The Goodly Creatures

And then there ought to be a stunt—a good, big stunt with pix possibilities. Girls, or violence, or both. Maybe a model demonstrating an escape hatch or something at a trade show, something goes wrong, a heroic I.S.U. member in good standing who happens to be nearby dashes in—

He was feeling quite himself again.

The switchboard girl must have been listening in on the New York call. As Farwell stepped from his office he felt electricity in the air; the word had been passed already. He studied the anteroom, trying to see it through Greenhough’s eyes.

“Grace,” he told the switchboard girl, “get your handbag off the PBX and stick it in a drawer somewhere. Straighten that picture. And put on your bolero—you have nice shoulders and we all appreciate them, but the office is air-conditioned.”

She tried to look surprised as he went on into Art.

Holoway didn’t bother to pretend. “What time’s he getting in?” he asked worriedly. “Can I get a shave?”

“They didn’t tell me,” said Farwell. “Your shave’s all right. Get things picked up and get ties on the boys.” The warning light was off; he looked into the darkroom. “A filthy mess!” he snapped. “How can you get any work done in a litter like that? Clean it up.”

“Right away, J. F.,” Holloway said, hurt.

Copy was in better shape; McGuffy had a taut hand.

“Greenhough’s coming in today, I don’t know what time. Your boys here look good.” ‘

“I can housebreak anything, J. F. Even Angelo. He bought a new suit!”

Farwell allowed a slight puzzled look to cross his face. “Angelo? Oh, the Libonari boy. How’s he doing?”

“No complaints. H^ll never be an accounts man if I’m any judge, but I’ve been giving him letters to write the past couple weeks. I don’t know how you spotted it, but he’s got talent. I have to hand it to you for digging him up, J. F.”

Farwell saw the boy now at the last desk on the window-less side of the room, writing earnestly in longhand. Two months on a fair-enough salary hadn’t filled him out as much as Farwell expected, but he did have a new suit on his back.

“It was just a gamble,” he told McGuffy and went back to his office.

He had pretended not to remember the kid. Actually he’d been in his thoughts off and on since he hired him. There had been no trouble with Angelo since his grim little interview with the boy. Farwell hoped, rather sentimentally, he knew, that the interview had launched him on a decent career, turned him aside from the rocky Bohemian road and its pitfalls. As he had been turned aside himself. The nonsensical “really creative synthesis of Pinero and Shaw” pattered through his head again and he winced, thoroughly sick of it. For the past week the thought of visiting a psychiatrist had pattered after Pinero and Shaw every time, each time to be dismissed as silly.

His phone buzzed and he mechanically said, “Jim Farwell.”

“Farwell, why didn’t you check with me?” rasped Green-hough’s voice.

“I don’t understand, Mr. Greenhough. Where are you calling from?”

“The Hotel Greybaradown the street, of course! I’ve been sitting here for an hour waiting for your call.”

“Mr. Greenhough, all they told me from New York was that you were coming to Chicago.”

“Nonsense. I gave the instructions myself.”

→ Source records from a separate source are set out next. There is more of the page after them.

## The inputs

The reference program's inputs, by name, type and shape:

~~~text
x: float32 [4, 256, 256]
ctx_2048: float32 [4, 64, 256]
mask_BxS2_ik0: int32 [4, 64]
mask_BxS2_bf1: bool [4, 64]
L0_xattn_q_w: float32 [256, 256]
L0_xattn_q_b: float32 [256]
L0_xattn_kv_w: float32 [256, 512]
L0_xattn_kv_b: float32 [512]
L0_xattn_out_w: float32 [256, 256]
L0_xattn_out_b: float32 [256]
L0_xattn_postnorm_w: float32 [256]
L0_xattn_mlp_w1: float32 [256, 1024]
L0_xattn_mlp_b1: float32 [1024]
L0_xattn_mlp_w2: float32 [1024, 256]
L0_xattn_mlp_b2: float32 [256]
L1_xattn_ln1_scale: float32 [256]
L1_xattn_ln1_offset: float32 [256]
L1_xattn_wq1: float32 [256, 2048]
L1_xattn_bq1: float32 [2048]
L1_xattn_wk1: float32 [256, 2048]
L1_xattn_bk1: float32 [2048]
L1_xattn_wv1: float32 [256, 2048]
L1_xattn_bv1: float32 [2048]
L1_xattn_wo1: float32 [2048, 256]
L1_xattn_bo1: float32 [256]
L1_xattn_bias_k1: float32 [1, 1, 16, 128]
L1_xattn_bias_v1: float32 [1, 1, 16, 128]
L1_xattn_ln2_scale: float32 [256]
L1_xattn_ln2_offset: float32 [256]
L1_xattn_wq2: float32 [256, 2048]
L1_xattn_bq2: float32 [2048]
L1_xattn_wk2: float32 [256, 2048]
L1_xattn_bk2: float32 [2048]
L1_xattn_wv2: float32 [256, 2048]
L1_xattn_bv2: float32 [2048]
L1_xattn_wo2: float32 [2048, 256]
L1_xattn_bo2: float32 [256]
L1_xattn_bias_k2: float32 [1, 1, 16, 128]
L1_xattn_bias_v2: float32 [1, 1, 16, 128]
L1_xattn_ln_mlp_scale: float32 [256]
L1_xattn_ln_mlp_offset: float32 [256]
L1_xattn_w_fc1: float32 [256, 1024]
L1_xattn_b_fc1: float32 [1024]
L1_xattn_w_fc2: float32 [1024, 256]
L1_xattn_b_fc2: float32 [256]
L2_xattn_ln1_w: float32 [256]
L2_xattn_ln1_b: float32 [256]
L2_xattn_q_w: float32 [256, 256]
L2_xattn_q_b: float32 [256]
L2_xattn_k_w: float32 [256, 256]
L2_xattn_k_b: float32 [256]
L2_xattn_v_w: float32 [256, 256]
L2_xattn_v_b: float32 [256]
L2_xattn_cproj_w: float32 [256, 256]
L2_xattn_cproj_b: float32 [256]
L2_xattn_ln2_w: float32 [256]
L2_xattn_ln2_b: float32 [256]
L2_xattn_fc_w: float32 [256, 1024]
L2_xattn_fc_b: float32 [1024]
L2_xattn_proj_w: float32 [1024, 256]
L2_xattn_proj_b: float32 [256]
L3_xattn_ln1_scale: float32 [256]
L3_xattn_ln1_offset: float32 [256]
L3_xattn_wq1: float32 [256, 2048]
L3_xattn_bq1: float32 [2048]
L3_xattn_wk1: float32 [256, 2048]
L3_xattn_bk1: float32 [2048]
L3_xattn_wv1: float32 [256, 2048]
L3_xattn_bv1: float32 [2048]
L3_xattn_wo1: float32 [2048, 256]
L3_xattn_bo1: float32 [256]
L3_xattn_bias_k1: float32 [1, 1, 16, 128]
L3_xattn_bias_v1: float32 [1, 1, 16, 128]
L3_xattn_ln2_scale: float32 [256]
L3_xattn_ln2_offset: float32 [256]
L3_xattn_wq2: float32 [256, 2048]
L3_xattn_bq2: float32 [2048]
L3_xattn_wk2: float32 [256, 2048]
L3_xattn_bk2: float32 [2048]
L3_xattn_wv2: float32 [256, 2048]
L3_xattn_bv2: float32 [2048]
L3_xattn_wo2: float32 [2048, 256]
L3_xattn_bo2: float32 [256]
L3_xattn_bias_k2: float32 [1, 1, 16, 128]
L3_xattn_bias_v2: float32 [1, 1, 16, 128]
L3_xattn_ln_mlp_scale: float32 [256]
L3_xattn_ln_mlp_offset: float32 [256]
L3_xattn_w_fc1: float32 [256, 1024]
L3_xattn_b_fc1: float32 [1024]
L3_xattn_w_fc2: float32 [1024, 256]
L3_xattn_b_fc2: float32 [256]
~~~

“I’m sorry about the mixup—I must have misunderstood. Are you going to have a look at the office?”

“No. Why should I do anything like that? I’ll call you back.” Greenhough hung up.

Farwell leaned back, cursing whoever in New York had crossed up the message. It had probably been done deliberately, he decided—Pete Messier, the New York office manager trying to make him look bad.

He tried to work on an account or two, but nervously put them aside to wait for Greenhough’s call. At 5 he tried to reach Greenhough to tell him he was going home and give him his home number. Greenhough’s room didn’t answer the call or his next four, so he phoned a drugstore to send up a sandwich and coffee.

Before he could get started on the sandwich Greenhough phoned again to invite him to dinner at the Mars Room. He was jovial as could be: “Get myself some of that famous Chicago hospitality, hey, Jim? You know I’m just a hick from Colorado, don’t you?” He went on to give Farwell about ten minutes of chuckling reminiscence and then hung up without confirming the dinner date. It turned out that it didn’t matter. As Farwell was leaving the deserted office his phone buzzed again. It was Greenhough abruptly calling off the Mars Room. He told Farwell: “I’ve got somebody important to talk to this evening.”